異質な光景だ。夜の道中で魔物姿の女性とメイド服の女性が雑談している。それが姉妹と解れば異質さ倍増だ。紹介もさらりと終わって、凄い衝撃的な事実が開示されたと思うのだけれど、話は淡々と進んでいった。
「まあ、いいでしょう。それで今回の工作物は貴女が以前から創りたいと云ってた物ですか?」
『そうなんだよ! やっと成功したんだよ。面白いでしょ? 遠くからでも自分の思い通りに動かせるようになったんだぁ。自分の分身みたいでしょ?』
「分身でも自分で動かしているのではないですか」
『難しい動きじゃなければ自動で動かせるよ』
「ダンジョンの罠の魔物みたいにですか?」
『うん。ダンジョンの罠も面白かったでしょ? 最深部まで到達したら、入口が閉じて魔物が出現するようにしてた。一度入った玩具が出られないようにしてたのにお姉ちゃん全部破壊しちゃったでしょ?』
「外に出るのに破壊する以外に脱出方法があったのですか?」
『ないよぉ』
「では、そうせざるを得ません」
『ま、造り直すからいいんだけどね。壊してくれたおかげでお姉ちゃんの封印が解けたのも解ったし、いいよ』
「それが待ち伏せできた理由ですか。それにしても、何が楽しいのやら」
『お姉ちゃんは判ってないなぁ。無駄だって云いたいんでしょ? 無駄だから楽しめるんだよ』
「それは一理ありますが」
『おおっ! お姉ちゃんも造りたくなった? 僕と一緒にいれば手とり足とり教えてあげるよぉ』
「いいえ」
『そんなこと云わないで、やってみたら面白いかもしれないよぉ。ね、また一緒に遊ぼうよ。あれかな、封印したの怒ってる?』
「いいえ。怒ってはいません。別に貴女を怒る理由はないでしょう」
『よかった。それでね、お姉ちゃん――』
「トウマ」
ナンノは会話を遮った。
「貴女に正しておくべきことがあります」
『うん? 何?』
「先ほどから貴女は私との理想を語っていますが、私には叶えられません」
『はは、何云ってるの?』
「私は旦那様に誓ったのです。この身を尽くすと」
『え、え?』
「ですから、貴女に訊かなければならない案件があります」
『え?』
「トウマ、何故、旦那様が乗っていた馬車を襲ったのですか?」
さっと、空気が張り詰めた。
鋭い目つき。
それは冒険者たちに向けられたモノと同じだった。
『え、何? お姉ちゃん、あれぐらいじゃ掠り傷さえつかないでしょ?』
「旦那様は私たちと同じではないのです」
『玩具が何?』
「旦那様の害となるべき存在は許されないのです」
『何、それ。旦那様って。お姉ちゃんをいまだから封印を解除できた。それだけでしょ?』
「忠告です。いかなる理由があったとしても、旦那様を傷つけるモノは許しません。たとえ、妹であろうと」
『へ、どうしたの? 知ってるでしょ? どうせ、この玩具も結局は同じだよ。こんな玩具より、僕の方がいいよ。絶対、お姉ちゃんを裏切らないもん。この玩具、絶対逃げるもん!』
姉妹に何があったのかは知らないし、見解の相違があったのかもしれないれど、雑談の端々で解ったのは人間の俺が介入すべき話ではないということ。
人外の話、そう捉えるのが自然だ。
人類の根幹を揺るがす話が雑談で行われているところに、俺が立ち会っているのは場違い。世間に実体験を吹聴したところで、噂程度で流される内容。
二人のような存在がいるのはそうなるべくして存在している、なるようになってしまう未来がやってくるのが現在となっただけなのだろう。

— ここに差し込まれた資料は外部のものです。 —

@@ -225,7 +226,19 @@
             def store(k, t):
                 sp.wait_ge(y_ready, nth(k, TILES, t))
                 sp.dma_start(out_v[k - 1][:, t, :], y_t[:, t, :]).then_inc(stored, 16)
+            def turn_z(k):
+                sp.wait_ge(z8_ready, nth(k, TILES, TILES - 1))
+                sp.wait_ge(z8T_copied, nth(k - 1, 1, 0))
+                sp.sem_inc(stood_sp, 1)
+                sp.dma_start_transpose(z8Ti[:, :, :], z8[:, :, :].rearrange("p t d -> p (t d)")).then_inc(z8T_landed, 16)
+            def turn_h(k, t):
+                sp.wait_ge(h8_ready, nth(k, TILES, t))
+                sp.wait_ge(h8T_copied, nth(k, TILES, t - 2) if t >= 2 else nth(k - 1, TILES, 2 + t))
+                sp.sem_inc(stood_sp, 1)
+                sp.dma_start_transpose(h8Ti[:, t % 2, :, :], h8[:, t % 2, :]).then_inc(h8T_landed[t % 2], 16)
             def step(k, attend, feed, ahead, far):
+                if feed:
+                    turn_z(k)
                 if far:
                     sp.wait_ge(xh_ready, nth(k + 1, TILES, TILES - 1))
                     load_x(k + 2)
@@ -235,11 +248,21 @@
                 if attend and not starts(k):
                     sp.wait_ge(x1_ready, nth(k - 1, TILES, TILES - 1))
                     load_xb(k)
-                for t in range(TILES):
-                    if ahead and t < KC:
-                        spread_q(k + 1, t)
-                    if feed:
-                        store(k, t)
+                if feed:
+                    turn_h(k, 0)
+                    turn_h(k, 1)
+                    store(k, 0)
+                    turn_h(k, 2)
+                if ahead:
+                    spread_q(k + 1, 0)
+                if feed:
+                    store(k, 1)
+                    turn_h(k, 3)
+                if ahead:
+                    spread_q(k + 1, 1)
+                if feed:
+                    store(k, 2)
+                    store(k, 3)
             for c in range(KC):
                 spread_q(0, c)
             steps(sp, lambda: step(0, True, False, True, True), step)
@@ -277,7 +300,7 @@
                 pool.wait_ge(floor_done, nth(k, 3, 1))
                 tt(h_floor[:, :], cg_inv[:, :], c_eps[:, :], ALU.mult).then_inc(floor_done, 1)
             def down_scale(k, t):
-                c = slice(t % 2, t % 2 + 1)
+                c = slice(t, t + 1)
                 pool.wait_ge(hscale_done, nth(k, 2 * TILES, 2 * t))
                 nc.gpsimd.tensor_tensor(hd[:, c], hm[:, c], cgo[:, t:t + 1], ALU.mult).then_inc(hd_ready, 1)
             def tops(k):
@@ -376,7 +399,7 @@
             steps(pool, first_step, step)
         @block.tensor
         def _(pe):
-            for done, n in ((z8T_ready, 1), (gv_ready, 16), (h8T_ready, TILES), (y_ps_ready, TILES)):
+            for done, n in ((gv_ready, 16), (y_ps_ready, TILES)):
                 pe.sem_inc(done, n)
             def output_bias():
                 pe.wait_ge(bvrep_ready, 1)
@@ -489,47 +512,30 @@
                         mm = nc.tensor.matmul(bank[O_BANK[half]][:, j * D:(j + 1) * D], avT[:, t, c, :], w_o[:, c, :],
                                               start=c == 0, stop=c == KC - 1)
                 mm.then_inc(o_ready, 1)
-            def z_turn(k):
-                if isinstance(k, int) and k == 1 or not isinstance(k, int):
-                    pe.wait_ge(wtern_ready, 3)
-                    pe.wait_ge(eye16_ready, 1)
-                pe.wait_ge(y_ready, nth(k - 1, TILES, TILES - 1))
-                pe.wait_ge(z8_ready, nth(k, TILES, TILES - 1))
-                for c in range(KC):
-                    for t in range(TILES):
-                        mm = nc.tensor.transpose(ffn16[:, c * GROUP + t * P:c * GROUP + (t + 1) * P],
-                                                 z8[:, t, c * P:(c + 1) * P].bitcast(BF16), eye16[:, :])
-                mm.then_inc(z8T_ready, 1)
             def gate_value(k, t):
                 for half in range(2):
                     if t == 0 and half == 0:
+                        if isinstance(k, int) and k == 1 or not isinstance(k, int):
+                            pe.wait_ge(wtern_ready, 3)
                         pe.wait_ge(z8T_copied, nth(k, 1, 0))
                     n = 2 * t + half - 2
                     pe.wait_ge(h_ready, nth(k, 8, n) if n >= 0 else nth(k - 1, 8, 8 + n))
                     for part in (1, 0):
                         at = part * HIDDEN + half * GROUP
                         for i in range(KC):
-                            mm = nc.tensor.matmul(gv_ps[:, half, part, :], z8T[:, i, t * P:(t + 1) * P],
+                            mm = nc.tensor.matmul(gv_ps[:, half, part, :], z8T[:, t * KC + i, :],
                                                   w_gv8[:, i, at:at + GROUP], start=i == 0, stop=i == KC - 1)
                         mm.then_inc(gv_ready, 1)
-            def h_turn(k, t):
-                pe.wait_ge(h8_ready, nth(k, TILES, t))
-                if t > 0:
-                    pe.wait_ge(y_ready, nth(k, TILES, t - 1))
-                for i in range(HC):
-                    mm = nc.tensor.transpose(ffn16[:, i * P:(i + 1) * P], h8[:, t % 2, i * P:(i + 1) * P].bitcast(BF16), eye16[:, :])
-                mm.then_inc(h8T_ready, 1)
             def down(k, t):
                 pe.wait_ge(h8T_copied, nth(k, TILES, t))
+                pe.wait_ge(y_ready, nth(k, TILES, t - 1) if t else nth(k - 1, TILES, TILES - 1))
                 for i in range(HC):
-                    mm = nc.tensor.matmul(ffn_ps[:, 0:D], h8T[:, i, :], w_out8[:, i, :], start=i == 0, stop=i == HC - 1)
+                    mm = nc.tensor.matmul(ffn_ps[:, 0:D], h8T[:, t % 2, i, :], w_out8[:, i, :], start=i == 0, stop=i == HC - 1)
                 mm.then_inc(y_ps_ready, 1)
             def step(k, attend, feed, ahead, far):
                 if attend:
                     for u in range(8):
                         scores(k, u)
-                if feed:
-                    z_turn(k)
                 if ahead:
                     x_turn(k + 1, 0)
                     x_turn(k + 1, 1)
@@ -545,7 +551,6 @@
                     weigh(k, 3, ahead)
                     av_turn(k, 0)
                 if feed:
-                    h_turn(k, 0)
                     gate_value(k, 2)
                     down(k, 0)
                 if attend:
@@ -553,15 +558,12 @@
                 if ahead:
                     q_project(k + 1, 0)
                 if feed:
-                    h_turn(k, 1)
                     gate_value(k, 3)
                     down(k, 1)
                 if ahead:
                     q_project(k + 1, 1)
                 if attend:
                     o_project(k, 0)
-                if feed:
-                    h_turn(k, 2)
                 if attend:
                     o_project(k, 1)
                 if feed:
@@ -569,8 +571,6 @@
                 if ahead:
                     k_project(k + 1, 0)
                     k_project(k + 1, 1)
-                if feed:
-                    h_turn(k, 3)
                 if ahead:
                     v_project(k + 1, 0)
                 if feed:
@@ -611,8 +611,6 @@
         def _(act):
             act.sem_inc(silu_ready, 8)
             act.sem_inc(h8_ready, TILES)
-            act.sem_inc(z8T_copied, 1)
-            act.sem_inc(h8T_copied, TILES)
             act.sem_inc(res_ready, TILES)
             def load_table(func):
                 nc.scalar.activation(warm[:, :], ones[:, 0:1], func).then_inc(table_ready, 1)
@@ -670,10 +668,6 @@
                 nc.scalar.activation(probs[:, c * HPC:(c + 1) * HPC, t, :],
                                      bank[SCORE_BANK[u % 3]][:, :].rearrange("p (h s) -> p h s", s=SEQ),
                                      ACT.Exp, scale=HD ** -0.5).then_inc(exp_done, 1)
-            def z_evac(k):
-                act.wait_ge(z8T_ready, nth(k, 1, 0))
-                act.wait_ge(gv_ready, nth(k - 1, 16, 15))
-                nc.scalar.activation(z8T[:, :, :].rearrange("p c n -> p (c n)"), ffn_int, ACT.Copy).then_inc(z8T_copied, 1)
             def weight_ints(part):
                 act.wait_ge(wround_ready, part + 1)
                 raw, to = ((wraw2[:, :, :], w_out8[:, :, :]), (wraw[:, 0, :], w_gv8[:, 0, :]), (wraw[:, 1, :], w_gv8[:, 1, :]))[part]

妹さんの発言は正しい。俺は必ず逃げることを優先する。
まだ人生を楽しめるなら生きていこうと思っている。寿命のある限りは謳歌したい。
俺はまだ余生を楽に過ごしたい。と俺の利己的な答えを含んでナンノは、
「そうですよ」
えっ?
『えっ?』
自分のことのように肯定して続けた。
「そうだからこそ、私は旦那様に誓ったのです」
『何それ?』
ナンノは飄々と答えた。
「私の性格は貴女も知っているはず、嘘が嫌いです」
『だったら――』
「旦那様は始めから逃げる気まんまんなのです。いまも逃げる選択肢しか選んでいません。うふふ。自分に正直で素敵でしょう?」
ナンノは俺の姿を見て、至極楽しんでいる様子だった。
『…………』
「色々な選択肢が増えているに旦那様は逃げを選ぶのです。
その選択は私にも貴方にも持ち得ない感情から生まれるもの。
貴女が旦那様に向けた感情は私が貴方を殺してしまう糧となる。
私がいま貴女と会話できているのは旦那様がそばに居て下さるから、
貴女に逢えたのは嬉しいと伝えられる。
体調を確認できたのも満足しています。好きな工作をしてくれて安心しました。
トウマ、勝手なことばかりする姉を許してください。貴女たちは私に縛られてはいけない。私がいない間と同じように自由にすればいいのです。私を気にする必要はありません。それを伝えたかった。それではトウマ、縁があったらまた逢いましょう」
話はこれで終わりといわんばかりにナンノは言い切った。
「旦那様、お待たせして申し訳ございません」
ゆっくりとナンノは妹さんをそのままにして俺の方へと向かってくる。
少し間関与しただけだから、妹さんの性格を完全に理解しているわけではない。でも、挨拶が馬車を破壊する狂人であるから喧嘩ぐらいはあると予想していたけれど、ナンノの答えを聞いた彼女は冷静だった。
『そっか。解った』
静寂の闇夜。肌寒い中、三つの影が立っている中、唯一見えていた背中。表情の確認できない生物が、ぐるり。
首だけでこっちを観た。
俺はとっさに後ずさって距離をとる。首はゆったりと言葉を発する。無表情のはずなのに髑髏が嗤っているように見えた。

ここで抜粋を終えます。